Je n'ai pas terminé, monsieur le président, il me reste cinq minutes. Empêché, Pierre Cohen m'a demandé d'être son porte-parole ; je vais donc vous donner fidèlement lecture de son intervention :
« D'une manière générale, je fais partie de ceux qui pensent qu'il y a réellement une différence entre la gauche et la droite. Rechercher le consensus à tout prix me semble à la fois inutile et suspect. Je souhaite néanmoins vous dire, monsieur le secrétaire d'État, que, sur ce sujet, il y avait de quoi réaliser une belle et grande réforme.
« Comme François Mitterrand et Gaston Defferre avant vous, vous auriez pu vous inscrire dans la belle histoire de France de la décentralisation, une décentralisation reposant sur une véritable notion de territoire et confirme le rôle de la puissance publique, conçue comme un ensemble État-collectivités territoriales où chacun assume des missions clairement définies, avec une fiscalité adaptée et une démocratie renforcée.
« En lieu et place, et contrairement à ce que vous soutenez, vous vous êtes positionné de manière idéologique, politicienne et à contresens de l'histoire.
« Votre position est idéologique parce que vous voulez réduire le rôle de la puissance publique. Vous le faites de manière systématique pour l'État et vous vous attaquez aujourd'hui aux collectivités territoriales. L'une des avancées les plus marquantes des lois de décentralisation de 1982 a justement été la formidable mutation de la puissance publique : auparavant essentiellement étatique, elle est depuis largement partagée avec les collectivités locales, qui ont assumé, avec compétence et efficacité, de nouvelles missions de service public comme la petite enfance, l'éducation, le transport, le logement, les loisirs, la culture, le sport, l'économie, le social, la lutte contre les exclusions...
« Les villes, les départements et les régions ont assumé ces nouvelles compétences avec des personnels qualifiés et une qualité de service qui n'a rien à envier au secteur privé ni à l'État. Or votre obsession est aujourd'hui de restreindre les ressources des collectivités territoriales alors que l'État n'a de cesse de les faire payer. Vous réduisez leurs capacités en cassant une fiscalité assise sur l'activité économique et qui pèsera désormais sur les ménages. Vous réduisez leurs investissements alors qu'en cette période de crise, ils représentent une partie essentielle du développement local.

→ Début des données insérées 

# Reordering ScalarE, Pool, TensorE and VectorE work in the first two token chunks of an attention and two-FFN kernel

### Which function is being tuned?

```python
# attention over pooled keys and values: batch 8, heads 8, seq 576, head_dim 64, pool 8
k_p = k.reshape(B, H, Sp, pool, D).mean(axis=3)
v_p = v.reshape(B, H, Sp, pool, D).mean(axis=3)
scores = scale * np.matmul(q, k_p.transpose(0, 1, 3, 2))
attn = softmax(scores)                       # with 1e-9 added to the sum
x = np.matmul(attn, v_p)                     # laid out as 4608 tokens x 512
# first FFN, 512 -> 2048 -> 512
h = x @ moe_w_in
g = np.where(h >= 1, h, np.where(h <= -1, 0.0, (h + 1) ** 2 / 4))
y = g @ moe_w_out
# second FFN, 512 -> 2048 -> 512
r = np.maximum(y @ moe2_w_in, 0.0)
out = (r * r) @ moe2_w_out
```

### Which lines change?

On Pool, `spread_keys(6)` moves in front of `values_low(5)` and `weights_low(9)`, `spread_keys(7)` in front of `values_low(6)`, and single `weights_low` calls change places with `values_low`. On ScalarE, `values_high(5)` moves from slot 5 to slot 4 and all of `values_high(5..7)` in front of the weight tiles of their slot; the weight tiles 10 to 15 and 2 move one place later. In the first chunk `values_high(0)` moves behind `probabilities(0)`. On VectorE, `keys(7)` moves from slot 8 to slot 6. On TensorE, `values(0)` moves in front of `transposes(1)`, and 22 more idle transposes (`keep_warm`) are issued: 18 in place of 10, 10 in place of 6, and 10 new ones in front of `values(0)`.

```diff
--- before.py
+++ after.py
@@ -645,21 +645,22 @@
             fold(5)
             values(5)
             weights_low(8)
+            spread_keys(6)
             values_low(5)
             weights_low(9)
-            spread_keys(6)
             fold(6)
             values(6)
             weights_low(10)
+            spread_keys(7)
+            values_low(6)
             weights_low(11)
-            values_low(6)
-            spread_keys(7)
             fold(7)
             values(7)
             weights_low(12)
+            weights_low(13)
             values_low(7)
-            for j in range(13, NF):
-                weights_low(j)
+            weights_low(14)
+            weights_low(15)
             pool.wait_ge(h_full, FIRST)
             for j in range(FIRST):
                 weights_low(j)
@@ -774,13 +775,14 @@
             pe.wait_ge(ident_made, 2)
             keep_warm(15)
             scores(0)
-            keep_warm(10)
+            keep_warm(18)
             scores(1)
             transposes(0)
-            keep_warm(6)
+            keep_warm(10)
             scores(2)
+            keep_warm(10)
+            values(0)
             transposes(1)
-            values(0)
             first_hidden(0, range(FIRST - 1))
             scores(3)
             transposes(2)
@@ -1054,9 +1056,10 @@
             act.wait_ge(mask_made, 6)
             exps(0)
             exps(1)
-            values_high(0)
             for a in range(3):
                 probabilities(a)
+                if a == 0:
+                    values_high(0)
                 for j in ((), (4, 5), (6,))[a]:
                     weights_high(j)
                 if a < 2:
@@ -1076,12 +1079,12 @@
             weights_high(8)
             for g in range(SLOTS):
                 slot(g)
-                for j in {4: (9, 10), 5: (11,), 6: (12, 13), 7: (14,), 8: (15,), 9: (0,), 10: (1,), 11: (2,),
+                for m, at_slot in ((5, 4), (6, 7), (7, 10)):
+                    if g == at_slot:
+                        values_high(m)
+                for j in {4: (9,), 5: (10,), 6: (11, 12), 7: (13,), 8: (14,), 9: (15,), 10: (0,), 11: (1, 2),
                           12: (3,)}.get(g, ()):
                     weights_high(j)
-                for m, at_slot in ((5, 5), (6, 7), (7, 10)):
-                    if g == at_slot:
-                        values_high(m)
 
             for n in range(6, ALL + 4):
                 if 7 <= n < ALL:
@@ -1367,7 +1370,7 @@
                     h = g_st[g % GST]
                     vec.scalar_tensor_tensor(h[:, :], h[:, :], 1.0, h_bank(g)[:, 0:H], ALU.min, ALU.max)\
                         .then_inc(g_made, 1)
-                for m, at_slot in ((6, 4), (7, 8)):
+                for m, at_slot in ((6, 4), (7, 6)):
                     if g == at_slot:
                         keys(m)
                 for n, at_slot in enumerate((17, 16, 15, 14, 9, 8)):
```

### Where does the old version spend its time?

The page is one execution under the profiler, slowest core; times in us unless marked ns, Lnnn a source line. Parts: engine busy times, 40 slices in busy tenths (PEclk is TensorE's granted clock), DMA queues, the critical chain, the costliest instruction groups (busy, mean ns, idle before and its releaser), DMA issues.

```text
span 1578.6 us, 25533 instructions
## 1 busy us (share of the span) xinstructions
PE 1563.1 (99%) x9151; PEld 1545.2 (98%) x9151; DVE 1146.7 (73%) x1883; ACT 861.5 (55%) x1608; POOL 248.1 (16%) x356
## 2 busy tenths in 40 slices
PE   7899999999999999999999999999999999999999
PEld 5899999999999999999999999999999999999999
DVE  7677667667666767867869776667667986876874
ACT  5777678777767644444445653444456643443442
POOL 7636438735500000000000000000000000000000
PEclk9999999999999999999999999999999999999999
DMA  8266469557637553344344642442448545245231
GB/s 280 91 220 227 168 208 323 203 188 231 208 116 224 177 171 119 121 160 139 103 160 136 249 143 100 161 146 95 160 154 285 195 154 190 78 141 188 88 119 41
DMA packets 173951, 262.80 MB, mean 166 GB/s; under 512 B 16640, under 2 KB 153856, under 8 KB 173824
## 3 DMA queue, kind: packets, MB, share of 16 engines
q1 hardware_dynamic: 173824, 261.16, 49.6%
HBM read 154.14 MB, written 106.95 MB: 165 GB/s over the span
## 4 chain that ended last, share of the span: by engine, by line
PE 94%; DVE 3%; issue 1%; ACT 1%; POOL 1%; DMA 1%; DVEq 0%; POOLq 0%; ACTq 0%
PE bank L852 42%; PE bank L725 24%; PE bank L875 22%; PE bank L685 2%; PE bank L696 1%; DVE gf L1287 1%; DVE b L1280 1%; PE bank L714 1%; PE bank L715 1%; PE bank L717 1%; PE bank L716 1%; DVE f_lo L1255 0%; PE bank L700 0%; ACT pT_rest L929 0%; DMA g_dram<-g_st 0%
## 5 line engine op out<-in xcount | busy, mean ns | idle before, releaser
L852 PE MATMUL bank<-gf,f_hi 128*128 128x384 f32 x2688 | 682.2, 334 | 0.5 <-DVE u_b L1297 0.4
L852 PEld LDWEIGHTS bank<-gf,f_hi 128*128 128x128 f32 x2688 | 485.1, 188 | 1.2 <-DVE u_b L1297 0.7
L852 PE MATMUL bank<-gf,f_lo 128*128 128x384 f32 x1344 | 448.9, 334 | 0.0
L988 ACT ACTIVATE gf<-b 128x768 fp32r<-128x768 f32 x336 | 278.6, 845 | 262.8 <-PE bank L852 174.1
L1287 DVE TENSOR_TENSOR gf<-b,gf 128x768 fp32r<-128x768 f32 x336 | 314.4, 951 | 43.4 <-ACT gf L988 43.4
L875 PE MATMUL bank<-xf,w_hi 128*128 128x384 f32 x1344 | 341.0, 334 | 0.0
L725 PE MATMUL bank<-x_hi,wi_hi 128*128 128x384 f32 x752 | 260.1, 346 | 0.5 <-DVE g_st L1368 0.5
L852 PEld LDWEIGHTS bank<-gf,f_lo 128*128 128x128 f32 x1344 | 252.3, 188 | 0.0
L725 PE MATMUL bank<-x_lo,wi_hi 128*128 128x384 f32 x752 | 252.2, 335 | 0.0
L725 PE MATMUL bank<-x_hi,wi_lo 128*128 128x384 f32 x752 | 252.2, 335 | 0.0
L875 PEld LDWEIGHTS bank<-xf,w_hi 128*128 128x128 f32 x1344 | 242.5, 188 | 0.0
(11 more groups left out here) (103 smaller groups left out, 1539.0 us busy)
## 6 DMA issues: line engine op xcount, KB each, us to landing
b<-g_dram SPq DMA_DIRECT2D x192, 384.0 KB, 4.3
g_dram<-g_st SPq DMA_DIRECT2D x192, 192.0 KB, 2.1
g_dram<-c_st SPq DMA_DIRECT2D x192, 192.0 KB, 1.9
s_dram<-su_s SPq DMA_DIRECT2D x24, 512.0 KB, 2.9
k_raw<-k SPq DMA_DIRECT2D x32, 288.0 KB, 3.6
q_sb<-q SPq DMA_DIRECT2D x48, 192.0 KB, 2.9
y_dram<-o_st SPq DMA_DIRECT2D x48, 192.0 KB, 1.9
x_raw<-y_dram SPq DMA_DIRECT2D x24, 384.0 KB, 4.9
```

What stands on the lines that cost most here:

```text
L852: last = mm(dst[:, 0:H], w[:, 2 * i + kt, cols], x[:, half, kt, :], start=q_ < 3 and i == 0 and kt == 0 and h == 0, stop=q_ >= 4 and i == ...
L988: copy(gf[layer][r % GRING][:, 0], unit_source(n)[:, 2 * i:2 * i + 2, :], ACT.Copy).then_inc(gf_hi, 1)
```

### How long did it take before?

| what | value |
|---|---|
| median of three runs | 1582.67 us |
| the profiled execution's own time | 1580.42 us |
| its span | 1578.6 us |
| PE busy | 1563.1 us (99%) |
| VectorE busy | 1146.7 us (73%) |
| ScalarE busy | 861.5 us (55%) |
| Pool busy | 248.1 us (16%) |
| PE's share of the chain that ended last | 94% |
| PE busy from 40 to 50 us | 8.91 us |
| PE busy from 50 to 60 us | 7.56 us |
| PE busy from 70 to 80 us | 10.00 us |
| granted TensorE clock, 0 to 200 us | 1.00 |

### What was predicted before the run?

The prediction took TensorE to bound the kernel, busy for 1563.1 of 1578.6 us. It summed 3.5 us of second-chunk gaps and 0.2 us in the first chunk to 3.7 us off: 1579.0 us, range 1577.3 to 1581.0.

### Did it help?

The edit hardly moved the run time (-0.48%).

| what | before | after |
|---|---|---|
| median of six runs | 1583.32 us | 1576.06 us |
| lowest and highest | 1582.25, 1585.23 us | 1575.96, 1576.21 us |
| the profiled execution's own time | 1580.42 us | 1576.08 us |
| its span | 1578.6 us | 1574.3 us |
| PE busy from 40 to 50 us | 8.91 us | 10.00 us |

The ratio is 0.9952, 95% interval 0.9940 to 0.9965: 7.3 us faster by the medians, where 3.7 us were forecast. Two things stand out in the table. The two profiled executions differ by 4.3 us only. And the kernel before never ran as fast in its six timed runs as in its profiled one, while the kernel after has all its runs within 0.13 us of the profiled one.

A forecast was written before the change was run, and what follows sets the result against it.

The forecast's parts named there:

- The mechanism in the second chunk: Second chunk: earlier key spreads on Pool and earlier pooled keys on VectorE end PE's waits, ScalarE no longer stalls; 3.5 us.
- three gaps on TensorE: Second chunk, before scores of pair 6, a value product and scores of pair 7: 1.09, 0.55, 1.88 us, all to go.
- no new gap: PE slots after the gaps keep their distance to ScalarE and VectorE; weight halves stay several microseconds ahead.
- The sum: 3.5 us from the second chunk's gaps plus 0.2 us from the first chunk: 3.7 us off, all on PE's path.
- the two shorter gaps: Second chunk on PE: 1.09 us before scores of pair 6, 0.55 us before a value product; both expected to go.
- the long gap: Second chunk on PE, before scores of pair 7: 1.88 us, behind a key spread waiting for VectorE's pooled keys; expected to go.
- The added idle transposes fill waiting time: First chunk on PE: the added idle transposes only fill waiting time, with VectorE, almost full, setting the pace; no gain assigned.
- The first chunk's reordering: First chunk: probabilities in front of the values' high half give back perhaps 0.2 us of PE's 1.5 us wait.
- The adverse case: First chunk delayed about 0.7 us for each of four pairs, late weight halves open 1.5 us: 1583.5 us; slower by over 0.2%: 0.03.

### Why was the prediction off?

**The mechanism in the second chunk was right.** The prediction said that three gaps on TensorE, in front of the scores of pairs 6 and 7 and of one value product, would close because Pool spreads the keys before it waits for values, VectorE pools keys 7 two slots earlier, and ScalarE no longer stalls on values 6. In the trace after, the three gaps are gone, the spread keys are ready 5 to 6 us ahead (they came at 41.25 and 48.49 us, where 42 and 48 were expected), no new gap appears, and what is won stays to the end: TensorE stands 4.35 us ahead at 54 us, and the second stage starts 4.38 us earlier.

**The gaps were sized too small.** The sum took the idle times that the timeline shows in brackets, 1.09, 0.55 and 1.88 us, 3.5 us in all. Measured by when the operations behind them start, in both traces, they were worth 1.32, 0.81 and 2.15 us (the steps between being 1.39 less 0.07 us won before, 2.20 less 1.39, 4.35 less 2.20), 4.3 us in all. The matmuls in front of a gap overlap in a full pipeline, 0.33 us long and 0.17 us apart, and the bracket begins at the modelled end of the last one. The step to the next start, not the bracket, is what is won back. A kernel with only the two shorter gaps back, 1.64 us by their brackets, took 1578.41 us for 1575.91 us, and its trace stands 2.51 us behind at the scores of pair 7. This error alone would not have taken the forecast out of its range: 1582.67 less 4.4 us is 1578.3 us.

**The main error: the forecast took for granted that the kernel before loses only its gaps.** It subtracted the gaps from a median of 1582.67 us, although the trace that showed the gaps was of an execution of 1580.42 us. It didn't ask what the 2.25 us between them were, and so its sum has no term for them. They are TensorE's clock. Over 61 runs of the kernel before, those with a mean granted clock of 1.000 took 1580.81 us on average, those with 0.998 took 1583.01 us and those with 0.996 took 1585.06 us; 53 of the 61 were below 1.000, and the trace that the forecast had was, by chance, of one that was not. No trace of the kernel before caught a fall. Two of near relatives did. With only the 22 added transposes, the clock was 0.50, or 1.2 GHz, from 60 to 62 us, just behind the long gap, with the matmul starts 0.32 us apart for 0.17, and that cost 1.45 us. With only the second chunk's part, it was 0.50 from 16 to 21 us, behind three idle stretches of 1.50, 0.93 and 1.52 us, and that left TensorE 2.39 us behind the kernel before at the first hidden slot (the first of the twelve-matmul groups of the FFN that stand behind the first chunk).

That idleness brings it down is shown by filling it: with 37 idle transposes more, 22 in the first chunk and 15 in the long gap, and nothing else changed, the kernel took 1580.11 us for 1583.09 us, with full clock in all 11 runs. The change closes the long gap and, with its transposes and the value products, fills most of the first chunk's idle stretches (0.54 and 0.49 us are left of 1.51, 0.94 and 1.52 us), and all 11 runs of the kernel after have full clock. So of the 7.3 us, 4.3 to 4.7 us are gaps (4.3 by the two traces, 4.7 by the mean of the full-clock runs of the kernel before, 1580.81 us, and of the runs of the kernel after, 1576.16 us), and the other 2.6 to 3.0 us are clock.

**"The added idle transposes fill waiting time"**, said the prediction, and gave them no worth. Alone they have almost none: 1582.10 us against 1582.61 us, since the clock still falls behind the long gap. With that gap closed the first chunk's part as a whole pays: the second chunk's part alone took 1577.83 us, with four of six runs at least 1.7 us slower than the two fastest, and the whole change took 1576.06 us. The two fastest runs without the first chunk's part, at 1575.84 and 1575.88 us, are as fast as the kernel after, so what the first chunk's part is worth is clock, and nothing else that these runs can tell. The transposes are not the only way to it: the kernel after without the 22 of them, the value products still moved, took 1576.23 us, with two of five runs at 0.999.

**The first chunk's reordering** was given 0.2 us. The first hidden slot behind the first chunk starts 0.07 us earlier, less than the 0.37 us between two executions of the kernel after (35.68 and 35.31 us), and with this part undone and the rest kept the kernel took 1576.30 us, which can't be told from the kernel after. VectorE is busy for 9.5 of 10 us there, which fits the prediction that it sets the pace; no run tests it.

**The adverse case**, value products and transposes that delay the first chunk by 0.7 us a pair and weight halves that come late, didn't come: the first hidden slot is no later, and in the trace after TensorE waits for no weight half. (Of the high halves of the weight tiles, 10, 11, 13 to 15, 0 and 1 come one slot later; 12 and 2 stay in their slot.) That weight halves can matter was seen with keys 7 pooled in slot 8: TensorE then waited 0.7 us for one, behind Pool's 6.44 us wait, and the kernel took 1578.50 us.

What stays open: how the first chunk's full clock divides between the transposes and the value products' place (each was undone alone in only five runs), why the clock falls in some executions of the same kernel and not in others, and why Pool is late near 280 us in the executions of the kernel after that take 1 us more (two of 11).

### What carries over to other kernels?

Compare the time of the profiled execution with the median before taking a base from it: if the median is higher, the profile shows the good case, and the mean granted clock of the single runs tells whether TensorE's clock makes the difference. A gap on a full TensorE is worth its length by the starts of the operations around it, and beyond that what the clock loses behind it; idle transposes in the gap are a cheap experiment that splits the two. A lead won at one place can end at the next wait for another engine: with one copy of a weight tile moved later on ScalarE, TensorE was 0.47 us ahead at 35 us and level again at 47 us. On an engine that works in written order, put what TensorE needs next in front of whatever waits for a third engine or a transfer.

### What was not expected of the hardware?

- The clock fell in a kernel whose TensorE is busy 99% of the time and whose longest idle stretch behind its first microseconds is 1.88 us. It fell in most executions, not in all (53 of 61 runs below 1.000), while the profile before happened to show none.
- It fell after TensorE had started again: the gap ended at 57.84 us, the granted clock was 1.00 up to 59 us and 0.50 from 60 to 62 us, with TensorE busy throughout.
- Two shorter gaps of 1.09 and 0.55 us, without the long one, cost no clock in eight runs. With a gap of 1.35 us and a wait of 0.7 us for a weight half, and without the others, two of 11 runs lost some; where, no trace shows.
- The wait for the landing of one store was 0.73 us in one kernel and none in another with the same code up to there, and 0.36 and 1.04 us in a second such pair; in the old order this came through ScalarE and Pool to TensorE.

« Votre position est non seulement idéologique, mais elle est politicienne. Si l'on analyse le fossé qui existe entre les ambitions du rapport Balladur et le projet de loi, on peut en déduire sans caricaturer que ce dernier a pour objectif essentiel de modifier le mode de scrutin pour deux des trois collectivités territoriales : le conseil général et le conseil régional.
« La création du conseiller territorial semble avoir pour seule ambition de donner à la droite une chance de récupérer des majorités qu'elle perd de plus en plus. Elle ne va pas dans le sens d'une nécessaire évolution de l'élu local. Le même élu cumulera structurellement deux fonctions : celle de conseiller régional et celle de conseiller général. Il pilotera des « super-cantons » au détriment d'une politique régionale globale, cohérente et efficace. Et quand je dis « il », c'est effectivement parce que le mode de scrutin affaiblira la parité.
« Votre position est idéologique, elle est aussi politicienne, mais elle va surtout à contresens de l'histoire. Où se trouve la dimension européenne dans votre projet de loi ? Qu'advient-il des régions, collectivités sans fiscalité propre et qui constituent pourtant un échelon essentiel pour l'aménagement du territoire ? Comment peuvent-elles prendre leur place dans le concert européen ? Face à des collectivités affaiblies, comment l'État pourra-t-il répondre aux défis du XXIe siècle ?
« Vous avez, monsieur le secrétaire d'État, manqué votre rendez-vous avec l'histoire en ne donnant pas aux métropoles les moyens de leurs ambitions.